▶ _What you need to do_
Every line in the records below that holds the word "sees" is to be copied.

[Items listed in a dataset]
- Opening Delimiter -
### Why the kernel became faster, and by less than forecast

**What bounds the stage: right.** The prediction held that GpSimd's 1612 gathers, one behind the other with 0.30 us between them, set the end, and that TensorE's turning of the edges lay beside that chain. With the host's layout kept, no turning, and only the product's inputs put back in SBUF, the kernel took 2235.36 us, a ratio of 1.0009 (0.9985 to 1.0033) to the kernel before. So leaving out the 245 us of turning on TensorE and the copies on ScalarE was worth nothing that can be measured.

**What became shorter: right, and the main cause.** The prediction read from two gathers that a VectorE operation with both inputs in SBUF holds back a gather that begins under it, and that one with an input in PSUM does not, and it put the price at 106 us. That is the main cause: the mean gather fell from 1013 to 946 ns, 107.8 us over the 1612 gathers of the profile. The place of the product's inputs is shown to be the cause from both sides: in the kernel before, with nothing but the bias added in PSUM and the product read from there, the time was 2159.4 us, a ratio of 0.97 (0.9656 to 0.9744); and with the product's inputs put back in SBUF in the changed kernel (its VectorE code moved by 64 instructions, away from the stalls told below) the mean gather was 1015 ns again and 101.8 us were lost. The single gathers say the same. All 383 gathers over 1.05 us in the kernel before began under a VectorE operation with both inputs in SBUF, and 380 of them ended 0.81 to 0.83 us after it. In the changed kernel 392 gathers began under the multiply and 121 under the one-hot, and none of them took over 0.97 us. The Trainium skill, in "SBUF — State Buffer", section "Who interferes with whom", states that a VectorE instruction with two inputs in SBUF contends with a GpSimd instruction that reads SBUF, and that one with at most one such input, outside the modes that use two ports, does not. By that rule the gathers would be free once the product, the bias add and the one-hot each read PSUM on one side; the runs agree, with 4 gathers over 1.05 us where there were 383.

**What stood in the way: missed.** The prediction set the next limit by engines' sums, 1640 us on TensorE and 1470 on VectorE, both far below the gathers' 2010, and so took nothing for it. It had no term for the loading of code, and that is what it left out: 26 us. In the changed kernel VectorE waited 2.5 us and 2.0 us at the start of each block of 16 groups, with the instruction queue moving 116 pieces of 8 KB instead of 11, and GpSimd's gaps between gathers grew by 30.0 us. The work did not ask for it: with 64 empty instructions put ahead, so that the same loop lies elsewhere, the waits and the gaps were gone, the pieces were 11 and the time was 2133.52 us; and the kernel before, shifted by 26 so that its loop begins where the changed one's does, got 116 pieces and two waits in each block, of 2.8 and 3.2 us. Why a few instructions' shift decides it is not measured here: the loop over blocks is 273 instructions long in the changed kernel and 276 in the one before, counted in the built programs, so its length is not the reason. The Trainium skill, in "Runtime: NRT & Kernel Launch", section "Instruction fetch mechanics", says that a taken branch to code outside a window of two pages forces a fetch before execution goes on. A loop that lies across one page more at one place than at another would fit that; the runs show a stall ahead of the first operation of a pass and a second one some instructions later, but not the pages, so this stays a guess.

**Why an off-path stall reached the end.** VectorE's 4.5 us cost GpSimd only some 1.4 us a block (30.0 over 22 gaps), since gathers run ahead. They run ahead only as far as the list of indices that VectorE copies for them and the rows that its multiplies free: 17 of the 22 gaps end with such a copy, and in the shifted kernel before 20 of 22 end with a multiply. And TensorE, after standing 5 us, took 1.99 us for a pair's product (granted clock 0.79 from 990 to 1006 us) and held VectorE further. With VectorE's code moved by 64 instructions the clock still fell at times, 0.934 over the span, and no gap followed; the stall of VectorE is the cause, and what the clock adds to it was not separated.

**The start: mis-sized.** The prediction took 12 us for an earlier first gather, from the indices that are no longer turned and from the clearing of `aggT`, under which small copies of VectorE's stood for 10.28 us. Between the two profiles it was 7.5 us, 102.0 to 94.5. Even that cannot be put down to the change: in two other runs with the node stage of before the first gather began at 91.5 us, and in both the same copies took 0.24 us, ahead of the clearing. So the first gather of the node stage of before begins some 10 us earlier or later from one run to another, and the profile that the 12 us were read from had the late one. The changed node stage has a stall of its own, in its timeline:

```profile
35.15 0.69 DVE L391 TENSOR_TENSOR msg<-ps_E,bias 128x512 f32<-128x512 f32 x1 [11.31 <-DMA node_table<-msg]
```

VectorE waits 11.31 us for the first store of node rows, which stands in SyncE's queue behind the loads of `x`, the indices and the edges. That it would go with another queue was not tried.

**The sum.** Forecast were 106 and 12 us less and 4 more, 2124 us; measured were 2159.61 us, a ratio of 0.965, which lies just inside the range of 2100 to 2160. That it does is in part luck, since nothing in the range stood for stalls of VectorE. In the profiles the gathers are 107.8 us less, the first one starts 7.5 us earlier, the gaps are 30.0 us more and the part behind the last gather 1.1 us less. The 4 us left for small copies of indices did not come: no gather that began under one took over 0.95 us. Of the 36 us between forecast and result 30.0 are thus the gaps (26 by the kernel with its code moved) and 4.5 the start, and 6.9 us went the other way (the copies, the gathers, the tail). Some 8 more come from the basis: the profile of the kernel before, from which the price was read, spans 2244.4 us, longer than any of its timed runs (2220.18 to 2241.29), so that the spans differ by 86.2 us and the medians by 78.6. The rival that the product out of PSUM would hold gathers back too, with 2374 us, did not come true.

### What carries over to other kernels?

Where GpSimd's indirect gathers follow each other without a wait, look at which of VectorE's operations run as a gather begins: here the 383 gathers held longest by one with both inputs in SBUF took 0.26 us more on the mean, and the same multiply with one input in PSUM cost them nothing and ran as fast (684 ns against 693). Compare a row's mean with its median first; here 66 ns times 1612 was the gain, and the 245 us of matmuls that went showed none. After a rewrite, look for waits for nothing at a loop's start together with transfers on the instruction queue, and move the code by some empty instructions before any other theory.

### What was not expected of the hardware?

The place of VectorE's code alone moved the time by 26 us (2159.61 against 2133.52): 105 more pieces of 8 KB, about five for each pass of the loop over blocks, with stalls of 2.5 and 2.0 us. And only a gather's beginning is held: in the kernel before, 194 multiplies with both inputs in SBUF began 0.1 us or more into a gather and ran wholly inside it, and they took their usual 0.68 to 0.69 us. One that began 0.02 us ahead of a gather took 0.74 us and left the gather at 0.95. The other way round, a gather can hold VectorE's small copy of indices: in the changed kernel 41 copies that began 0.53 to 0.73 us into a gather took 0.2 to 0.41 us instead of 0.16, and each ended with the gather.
- Closing Delimiter -
- Opening Delimiter -
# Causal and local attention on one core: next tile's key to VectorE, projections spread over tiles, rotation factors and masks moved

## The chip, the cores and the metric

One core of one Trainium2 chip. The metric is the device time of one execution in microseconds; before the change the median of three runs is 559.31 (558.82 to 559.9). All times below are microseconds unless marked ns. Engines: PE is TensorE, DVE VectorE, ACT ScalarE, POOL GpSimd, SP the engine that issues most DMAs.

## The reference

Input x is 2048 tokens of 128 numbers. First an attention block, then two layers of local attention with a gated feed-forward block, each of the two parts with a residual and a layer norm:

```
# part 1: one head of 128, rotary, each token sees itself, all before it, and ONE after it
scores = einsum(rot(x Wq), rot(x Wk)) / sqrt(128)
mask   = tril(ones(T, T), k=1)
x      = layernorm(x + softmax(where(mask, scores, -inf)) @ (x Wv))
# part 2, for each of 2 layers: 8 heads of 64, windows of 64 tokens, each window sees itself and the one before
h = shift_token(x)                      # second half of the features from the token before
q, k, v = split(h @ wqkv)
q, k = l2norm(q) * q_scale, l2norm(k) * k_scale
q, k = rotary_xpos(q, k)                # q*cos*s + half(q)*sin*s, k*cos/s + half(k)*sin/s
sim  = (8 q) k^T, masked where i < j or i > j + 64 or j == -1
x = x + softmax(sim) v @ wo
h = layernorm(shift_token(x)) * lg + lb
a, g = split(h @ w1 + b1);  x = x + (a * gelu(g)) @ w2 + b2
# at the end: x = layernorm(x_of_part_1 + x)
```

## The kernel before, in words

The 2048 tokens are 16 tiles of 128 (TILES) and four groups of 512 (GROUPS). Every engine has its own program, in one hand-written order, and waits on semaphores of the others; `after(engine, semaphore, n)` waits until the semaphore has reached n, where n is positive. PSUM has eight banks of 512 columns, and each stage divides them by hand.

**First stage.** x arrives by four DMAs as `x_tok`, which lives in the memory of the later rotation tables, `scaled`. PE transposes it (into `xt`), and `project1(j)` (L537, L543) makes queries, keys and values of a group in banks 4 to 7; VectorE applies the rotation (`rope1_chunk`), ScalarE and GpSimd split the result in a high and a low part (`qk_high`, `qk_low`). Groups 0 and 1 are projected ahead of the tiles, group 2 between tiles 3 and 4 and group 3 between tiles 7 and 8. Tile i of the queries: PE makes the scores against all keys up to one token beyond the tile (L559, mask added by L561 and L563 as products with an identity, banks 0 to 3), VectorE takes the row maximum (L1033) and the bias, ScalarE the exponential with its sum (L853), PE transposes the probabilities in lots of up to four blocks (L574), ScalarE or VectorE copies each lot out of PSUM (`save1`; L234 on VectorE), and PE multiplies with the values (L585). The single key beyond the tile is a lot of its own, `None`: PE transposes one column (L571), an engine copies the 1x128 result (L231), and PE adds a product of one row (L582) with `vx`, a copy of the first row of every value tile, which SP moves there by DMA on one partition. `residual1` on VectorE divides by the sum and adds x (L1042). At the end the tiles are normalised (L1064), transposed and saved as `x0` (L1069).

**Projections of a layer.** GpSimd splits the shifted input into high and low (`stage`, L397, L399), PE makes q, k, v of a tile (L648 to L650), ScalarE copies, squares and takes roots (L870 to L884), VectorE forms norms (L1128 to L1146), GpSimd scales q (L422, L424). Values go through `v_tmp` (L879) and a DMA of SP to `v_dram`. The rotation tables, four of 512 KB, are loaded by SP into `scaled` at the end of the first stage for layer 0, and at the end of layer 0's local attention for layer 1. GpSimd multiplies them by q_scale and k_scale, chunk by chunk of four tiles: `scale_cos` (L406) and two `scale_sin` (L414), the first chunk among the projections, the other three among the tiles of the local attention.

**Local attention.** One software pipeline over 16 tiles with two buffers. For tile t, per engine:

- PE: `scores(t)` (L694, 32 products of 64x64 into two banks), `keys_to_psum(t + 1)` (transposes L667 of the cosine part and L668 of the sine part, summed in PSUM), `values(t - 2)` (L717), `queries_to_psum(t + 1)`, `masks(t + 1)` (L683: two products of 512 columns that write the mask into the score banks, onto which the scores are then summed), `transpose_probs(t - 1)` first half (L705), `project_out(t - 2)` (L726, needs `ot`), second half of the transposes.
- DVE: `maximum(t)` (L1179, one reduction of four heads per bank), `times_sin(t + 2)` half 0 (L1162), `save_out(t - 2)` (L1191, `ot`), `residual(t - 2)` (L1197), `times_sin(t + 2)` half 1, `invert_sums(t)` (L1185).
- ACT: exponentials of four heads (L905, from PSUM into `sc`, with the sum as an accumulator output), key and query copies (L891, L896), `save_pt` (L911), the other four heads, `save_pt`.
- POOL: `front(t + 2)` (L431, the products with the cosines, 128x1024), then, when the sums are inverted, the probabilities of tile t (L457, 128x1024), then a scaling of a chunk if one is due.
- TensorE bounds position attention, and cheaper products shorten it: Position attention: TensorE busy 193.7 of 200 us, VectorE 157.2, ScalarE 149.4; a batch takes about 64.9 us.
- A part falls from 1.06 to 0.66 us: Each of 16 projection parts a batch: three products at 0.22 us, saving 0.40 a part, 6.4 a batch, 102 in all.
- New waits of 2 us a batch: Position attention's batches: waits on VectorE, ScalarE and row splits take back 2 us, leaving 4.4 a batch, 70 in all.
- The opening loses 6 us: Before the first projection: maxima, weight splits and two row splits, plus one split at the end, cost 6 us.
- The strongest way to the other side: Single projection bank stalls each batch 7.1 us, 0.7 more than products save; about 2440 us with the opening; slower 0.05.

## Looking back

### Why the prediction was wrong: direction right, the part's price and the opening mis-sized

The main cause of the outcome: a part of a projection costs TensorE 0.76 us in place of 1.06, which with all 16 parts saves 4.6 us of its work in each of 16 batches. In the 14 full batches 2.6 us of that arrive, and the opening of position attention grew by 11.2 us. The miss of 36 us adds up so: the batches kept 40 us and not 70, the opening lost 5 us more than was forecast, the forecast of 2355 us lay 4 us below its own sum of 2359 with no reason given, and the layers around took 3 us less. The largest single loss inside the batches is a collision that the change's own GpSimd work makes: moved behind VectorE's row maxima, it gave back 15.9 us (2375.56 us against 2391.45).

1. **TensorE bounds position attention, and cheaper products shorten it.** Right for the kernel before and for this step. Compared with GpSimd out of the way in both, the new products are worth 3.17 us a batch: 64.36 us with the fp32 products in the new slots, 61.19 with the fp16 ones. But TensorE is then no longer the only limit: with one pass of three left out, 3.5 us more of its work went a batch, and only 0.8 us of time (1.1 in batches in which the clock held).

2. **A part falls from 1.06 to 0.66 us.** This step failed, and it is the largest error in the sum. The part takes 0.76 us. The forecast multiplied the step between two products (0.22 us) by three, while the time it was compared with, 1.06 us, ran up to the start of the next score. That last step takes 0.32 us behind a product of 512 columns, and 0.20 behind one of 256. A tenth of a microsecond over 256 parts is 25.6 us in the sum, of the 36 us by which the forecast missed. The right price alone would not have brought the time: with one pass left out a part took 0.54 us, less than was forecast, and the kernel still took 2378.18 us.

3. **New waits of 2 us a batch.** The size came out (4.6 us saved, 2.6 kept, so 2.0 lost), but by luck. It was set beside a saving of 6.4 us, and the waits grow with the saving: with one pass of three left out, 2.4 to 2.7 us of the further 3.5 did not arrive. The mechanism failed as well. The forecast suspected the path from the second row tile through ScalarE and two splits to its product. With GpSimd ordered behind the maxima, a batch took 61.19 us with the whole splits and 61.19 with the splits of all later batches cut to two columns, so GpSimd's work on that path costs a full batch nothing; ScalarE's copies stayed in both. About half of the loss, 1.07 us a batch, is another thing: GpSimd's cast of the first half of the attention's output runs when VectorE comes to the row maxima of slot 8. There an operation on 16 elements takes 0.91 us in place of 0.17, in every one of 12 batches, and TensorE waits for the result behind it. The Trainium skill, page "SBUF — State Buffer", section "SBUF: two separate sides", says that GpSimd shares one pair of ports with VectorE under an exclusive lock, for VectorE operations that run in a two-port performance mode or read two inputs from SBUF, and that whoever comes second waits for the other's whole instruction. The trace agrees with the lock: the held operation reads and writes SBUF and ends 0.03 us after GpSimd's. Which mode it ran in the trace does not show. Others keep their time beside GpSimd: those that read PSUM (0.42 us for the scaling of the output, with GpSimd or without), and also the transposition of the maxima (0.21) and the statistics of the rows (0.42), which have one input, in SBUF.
- Closing Delimiter -
▶ _Task solution_
# part 1: one head of 128, rotary, each token sees itself, all before it, and ONE after it
# part 2, for each of 2 layers: 8 heads of 64, windows of 64 tokens, each window sees itself and the one before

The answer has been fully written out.